* _Instructions for the task_
Which lines run from the line with "The changed kernel takes" through the line with "- rows may land" in the entries below? Print them exactly, both ends included, and nothing more.

Stored entries:
========

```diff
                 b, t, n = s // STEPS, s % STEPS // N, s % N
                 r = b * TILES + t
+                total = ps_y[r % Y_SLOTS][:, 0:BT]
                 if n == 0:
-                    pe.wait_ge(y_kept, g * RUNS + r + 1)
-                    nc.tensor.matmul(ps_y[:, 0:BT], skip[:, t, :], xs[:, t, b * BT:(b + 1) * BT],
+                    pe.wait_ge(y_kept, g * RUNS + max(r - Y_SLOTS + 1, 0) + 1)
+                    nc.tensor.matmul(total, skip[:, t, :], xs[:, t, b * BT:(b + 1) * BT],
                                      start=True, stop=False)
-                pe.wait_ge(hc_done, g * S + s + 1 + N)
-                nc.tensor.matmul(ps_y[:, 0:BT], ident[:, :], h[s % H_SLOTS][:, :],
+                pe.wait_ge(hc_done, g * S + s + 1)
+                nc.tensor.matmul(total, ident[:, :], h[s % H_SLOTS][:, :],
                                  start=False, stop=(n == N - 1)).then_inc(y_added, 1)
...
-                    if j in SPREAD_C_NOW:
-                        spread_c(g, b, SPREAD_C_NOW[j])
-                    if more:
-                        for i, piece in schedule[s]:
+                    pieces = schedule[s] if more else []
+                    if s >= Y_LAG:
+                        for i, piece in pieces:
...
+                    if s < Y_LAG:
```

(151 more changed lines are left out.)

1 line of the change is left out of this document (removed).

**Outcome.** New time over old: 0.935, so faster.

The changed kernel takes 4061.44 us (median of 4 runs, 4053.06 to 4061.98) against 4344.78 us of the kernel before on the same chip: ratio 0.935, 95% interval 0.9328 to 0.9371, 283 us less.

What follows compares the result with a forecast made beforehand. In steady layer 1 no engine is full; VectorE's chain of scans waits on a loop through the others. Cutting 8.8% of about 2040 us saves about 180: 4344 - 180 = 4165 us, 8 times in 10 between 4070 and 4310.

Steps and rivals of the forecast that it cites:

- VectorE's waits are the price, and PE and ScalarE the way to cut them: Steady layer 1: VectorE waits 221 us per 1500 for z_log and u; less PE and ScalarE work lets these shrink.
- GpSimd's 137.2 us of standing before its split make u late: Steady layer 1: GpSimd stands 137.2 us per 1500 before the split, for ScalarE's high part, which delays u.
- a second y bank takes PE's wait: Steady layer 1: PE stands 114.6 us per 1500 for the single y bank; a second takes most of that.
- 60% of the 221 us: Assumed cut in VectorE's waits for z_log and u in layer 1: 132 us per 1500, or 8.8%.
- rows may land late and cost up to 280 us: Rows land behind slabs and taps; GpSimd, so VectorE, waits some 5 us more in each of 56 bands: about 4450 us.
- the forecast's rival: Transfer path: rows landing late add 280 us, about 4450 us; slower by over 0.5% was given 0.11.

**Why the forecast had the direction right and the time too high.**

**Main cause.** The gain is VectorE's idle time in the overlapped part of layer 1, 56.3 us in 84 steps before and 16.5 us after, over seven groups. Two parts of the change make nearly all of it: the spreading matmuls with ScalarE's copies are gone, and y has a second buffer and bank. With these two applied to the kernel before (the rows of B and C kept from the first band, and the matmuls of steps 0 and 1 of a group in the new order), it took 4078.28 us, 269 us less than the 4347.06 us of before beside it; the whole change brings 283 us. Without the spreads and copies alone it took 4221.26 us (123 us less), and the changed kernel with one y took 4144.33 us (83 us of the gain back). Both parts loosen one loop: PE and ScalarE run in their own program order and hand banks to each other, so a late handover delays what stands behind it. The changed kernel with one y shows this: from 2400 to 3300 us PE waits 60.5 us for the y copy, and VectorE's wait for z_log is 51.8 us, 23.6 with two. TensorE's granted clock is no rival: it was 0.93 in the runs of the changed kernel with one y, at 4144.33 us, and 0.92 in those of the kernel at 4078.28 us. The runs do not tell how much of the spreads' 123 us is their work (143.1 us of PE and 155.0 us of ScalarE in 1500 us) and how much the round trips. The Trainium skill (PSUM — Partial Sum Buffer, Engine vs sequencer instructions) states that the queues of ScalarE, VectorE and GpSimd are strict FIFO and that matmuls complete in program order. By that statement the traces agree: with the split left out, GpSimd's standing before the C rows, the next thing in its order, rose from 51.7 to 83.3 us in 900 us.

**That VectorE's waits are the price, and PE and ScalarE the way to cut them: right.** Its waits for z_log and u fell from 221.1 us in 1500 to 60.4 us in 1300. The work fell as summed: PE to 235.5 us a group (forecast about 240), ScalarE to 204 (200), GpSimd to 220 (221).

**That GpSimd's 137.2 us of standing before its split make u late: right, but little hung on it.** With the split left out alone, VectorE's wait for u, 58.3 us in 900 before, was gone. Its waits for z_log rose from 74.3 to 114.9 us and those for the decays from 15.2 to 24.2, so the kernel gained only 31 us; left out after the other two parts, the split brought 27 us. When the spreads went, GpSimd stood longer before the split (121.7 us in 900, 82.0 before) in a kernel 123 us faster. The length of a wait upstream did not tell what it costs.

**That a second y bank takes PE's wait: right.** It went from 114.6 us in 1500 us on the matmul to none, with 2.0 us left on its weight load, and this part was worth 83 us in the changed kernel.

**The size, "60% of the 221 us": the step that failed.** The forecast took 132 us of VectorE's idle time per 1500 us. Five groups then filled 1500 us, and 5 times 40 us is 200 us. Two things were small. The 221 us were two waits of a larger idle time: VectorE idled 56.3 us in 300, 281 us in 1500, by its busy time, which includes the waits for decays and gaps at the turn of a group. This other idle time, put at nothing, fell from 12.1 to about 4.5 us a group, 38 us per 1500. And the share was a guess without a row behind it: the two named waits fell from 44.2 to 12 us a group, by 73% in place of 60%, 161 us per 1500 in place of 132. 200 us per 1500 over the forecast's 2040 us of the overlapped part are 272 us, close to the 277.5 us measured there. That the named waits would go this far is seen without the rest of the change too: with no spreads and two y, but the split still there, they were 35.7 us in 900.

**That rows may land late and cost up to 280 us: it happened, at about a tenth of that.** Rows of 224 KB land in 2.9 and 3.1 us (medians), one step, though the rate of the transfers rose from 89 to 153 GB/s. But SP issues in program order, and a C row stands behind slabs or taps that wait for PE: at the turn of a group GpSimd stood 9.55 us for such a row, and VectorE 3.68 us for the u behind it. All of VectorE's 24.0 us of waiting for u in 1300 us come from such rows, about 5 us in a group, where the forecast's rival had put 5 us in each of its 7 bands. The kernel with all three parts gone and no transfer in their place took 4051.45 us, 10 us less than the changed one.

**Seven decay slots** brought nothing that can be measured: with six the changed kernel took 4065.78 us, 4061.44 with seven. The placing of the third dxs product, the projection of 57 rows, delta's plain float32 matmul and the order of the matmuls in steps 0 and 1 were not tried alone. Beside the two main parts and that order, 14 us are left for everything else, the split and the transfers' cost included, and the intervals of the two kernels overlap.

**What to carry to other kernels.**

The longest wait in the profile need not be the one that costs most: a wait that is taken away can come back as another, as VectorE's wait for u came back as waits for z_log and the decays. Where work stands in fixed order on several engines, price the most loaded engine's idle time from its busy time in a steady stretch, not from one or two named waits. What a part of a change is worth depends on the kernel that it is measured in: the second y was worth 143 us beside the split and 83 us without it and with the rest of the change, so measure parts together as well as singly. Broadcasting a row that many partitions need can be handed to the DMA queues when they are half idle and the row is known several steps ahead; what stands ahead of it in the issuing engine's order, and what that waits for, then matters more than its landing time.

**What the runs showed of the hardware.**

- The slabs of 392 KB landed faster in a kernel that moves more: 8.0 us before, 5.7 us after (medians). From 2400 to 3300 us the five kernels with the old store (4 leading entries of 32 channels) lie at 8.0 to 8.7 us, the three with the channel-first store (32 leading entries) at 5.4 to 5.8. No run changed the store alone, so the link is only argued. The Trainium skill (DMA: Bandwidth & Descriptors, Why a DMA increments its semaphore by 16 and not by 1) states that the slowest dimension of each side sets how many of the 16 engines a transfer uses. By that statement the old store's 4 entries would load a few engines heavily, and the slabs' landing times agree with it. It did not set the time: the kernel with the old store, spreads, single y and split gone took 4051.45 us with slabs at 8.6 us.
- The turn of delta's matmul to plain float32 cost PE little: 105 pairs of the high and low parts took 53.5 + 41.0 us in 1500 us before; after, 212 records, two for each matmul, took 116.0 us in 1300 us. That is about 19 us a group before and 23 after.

========

* _Output below_
The changed kernel takes 4061.44 us (median of 4 runs, 4053.06 to 4061.98) against 4344.78 us of the kernel before on the same chip: ratio 0.935, 95% interval 0.9328 to 0.9371, 283 us less.

What follows compares the result with a forecast made beforehand. In steady layer 1 no engine is full; VectorE's chain of scans waits on a loop through the others. Cutting 8.8% of about 2040 us saves about 180: 4344 - 180 = 4165 us, 8 times in 10 between 4070 and 4310.

Steps and rivals of the forecast that it cites:

- VectorE's waits are the price, and PE and ScalarE the way to cut them: Steady layer 1: VectorE waits 221 us per 1500 for z_log and u; less PE and ScalarE work lets these shrink.
- GpSimd's 137.2 us of standing before its split make u late: Steady layer 1: GpSimd stands 137.2 us per 1500 before the split, for ScalarE's high part, which delays u.
- a second y bank takes PE's wait: Steady layer 1: PE stands 114.6 us per 1500 for the single y bank; a second takes most of that.
- 60% of the 221 us: Assumed cut in VectorE's waits for z_log and u in layer 1: 132 us per 1500, or 8.8%.
- rows may land late and cost up to 280 us: Rows land behind slabs and taps; GpSimd, so VectorE, waits some 5 us more in each of 56 bands: about 4450 us.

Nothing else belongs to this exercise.